AVAILABLE DATA: Begin

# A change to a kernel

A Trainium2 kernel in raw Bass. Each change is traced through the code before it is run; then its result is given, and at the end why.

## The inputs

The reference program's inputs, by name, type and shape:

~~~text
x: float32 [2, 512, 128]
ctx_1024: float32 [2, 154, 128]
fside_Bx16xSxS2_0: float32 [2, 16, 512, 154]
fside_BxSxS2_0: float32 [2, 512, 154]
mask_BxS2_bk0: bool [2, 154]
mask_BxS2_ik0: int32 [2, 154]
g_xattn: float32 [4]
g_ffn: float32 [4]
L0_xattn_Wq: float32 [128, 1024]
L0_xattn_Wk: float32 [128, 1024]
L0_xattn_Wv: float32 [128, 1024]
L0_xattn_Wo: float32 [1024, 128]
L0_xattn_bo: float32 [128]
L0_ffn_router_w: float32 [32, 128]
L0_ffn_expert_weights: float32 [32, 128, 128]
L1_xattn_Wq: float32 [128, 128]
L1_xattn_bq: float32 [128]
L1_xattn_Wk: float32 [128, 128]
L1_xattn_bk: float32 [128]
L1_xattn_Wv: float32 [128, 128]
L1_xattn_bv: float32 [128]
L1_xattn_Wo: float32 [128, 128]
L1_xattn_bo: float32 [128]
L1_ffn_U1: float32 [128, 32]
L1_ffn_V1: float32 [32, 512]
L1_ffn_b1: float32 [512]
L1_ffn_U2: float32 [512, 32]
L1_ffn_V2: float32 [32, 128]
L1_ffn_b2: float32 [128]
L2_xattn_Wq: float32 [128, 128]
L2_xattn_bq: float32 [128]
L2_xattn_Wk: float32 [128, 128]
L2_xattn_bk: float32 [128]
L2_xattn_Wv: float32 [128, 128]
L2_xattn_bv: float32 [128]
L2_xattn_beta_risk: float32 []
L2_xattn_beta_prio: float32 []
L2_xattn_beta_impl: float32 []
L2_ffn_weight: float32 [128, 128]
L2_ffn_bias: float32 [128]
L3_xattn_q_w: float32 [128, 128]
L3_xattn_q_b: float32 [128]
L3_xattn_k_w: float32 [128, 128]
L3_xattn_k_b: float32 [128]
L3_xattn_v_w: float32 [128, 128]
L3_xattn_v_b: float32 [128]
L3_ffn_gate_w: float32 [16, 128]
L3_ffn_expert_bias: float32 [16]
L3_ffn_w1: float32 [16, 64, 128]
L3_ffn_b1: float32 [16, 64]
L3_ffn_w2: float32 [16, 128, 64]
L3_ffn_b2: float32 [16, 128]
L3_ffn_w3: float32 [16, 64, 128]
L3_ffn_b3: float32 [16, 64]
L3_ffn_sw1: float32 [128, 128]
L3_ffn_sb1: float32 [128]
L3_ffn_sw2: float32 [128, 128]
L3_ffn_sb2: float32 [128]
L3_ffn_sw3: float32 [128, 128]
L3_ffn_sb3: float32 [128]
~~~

AVAILABLE DATA: End

## EXERCISE:
Copy, exactly as written, the lines above, beginning with the one that contains "L3_ffn_b3: float32 [16, 64]" and ending with the last.

## REPLY:
L3_ffn_b3: float32 [16, 64]
L3_ffn_sw1: float32 [128, 128]
L3_ffn_sb1: float32 [128]
L3_ffn_sw2: float32 [128, 128]
L3_ffn_sb2: float32 [128]
L3_ffn_sw3: float32 [128, 128]
L3_ffn_sb3: float32 [128]
~~~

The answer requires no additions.